There is another twist to it from the European side. Displacement of a native rat by an invading species was not an entirely new phenomenon. During the eighteenth century the large Norway rat had all but displaced the ship rat throughout Europe, and in the nineteenth century was continuing the process in India, the United States and elsewhere. In England, the invading Norway rats with their many offspring and their large appetites had been identified by some with the then newly-arrived German royal dynasty and labelled the ‘Hanoverian’ rat, displacing the ‘old English’ rat. 21 In the New Zealand context the Norway and ship rats were both regarded as ‘English’ rats colonising the new country and displacing the ‘native’ or ‘Maori’ rat - a rather different analogy, but just as topical in its time. The other image from Buller’s 1884 address -of ‘smoothing down their dying pillow’ - has generally been attributed to Dr I.E. Featherston and often dated to 1856, evidently on the basis of Buller’s reference that he heard it from Featherston ‘just twenty-eight years ago’. Certainly Featherston frequently expressed his view of the impending extinction of the Maori race. In 1851 as secretary of the Wellington Constitutional Association he argued that there was no need to accord Maori any political rights because ‘there is no prospect of their becoming as a body sufficiently enlightened for the exercise of political privileges before the period of their extinction shall arrive’. 22 After he was elected Superintendent of Wellington he took a more humanitarian line. In his 1855 speech from the throne he told his Provincial Council that:

Although I myself have long since come to the conclusion that no human means can possibly prevent the extinction at no distant date of the Native Race...still humanity and sound policy equally plead in favour of our doing our utmost to retard that event." In 1860 Featherston (now in Parliament) spoke strongly against the ‘unjust and unholy war’ being waged against Maori in Taranaki. C.W. Richmond

retaliated by misquoting Featherston’s 1855 speech back at him, charging that his ‘temporising’ policy relied on the ‘hope’ of speedy extinction. Richmond, while defending the government’s war policy, thus contrived to take the humanitarian high ground: The extinction of the Maori race, I say, is the sole reliance of the temporizers, and it is one on which I should refuse to found a system, since it is our bound en duty by all means to counteract the decline of the Native people. 24

There was a fine line between predicting or expecting extinction, and hoping for it; the former was unexceptional and acceptable but, in public speeches at least, the latter was condemned as ‘wicked’. 25 During the Waikato campaign against Maori ‘rebels’ Featherston continued to maintain that the Maori race was dying out. In February 1866, at an election meeting in the Wellington Oddfellows Hall, he repeated his views: As it was utterly impossible to preserve the race, to prevent its speedy extinction; our chief duty was to make the dying couch of the race as easy - as comfortable as possible.

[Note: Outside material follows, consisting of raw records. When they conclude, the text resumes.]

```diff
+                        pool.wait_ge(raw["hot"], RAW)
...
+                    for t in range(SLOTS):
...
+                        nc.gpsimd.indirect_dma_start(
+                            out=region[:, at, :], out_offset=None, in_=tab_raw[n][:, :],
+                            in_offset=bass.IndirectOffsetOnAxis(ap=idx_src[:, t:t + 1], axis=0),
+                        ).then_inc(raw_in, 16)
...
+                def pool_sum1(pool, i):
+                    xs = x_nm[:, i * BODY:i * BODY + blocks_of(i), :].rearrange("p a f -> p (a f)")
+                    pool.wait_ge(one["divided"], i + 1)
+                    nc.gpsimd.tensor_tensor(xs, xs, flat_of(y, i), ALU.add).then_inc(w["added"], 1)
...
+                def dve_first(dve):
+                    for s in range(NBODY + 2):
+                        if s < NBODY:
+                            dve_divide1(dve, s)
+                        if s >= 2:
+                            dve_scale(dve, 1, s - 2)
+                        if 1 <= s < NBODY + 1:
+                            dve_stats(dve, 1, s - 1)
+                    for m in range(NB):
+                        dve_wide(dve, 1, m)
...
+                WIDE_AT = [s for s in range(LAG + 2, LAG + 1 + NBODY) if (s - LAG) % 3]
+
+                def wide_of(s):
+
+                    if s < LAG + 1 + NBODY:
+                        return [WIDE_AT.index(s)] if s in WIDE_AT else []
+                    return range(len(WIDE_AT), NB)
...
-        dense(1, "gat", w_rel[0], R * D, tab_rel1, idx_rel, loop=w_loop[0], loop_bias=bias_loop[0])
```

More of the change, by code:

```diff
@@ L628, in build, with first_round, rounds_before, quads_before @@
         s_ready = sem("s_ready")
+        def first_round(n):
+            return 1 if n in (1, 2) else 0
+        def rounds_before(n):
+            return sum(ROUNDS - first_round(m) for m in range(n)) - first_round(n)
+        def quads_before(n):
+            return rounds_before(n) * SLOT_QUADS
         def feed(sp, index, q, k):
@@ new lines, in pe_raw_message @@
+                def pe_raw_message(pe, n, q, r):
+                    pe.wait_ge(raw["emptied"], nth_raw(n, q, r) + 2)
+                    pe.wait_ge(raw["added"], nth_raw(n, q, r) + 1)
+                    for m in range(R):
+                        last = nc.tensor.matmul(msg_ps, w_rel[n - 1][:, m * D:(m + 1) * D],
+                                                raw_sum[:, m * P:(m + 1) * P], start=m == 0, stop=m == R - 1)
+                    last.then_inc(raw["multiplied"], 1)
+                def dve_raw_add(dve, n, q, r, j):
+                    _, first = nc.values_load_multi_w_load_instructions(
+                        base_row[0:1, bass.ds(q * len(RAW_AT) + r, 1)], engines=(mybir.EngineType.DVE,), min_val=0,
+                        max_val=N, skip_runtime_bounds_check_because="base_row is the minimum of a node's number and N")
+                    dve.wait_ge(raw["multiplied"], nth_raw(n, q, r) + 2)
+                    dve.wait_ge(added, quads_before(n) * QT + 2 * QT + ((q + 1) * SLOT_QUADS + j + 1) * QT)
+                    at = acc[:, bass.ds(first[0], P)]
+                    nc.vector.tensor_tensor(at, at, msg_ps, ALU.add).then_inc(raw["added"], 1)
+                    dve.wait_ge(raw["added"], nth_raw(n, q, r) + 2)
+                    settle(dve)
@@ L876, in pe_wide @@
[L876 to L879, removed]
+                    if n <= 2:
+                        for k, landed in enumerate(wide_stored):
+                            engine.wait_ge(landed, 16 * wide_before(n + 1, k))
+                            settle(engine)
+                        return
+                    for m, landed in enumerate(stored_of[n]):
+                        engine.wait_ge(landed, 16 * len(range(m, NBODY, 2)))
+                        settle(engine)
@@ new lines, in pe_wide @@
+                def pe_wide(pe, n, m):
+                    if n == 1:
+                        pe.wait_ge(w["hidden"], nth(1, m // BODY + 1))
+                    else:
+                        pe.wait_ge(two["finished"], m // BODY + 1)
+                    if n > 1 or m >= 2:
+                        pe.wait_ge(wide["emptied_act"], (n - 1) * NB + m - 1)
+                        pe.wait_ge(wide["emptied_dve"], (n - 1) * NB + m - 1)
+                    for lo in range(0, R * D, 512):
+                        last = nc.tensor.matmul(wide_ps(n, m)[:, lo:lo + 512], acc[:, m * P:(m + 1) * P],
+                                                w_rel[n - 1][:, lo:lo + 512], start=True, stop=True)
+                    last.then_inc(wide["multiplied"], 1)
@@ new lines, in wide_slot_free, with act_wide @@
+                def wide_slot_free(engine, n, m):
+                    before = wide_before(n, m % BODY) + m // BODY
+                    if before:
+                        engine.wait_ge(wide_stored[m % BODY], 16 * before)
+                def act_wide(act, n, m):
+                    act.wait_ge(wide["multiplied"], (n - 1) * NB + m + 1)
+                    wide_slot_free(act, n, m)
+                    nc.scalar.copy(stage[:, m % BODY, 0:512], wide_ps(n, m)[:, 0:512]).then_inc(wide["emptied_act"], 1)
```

This is evidently the source of Buller’s line, though ten years later than he recalled it. In the 1880 s when Buller gave his address the Maori population had fallen below 50,000, against over 500,000 colonists. Renewed Maori resistance to being displaced from the land aroused much bellicose talk among the colonists (and a show of military force at Parihaka), but the humanitarian sentiment was also prominent again. Robert Stout, for instance, was mindful of the reproach of posterity: The [Maori] race is dying, and if we were at all affected with the love of humanity we should strive to preserve it, or to make its dying moments as happy as possible.... We are powerful, they are weak, and that is the only explanation that the future historian will give of our conduct/

The Rev. J. Wohlers, addressing the Southland Institute in 1881, spoke of the ‘dying out’ of the Maori and the ‘coming in of a superior race to take their place and to make better use of it’. His law of nature incorporated divine providence as well as racial decay: When the Maori race was going to die He caused a race, best fitted for His purpose of mercy, to come and smooth the bed of the dying Maoris with Christian consolation and bodily comfort.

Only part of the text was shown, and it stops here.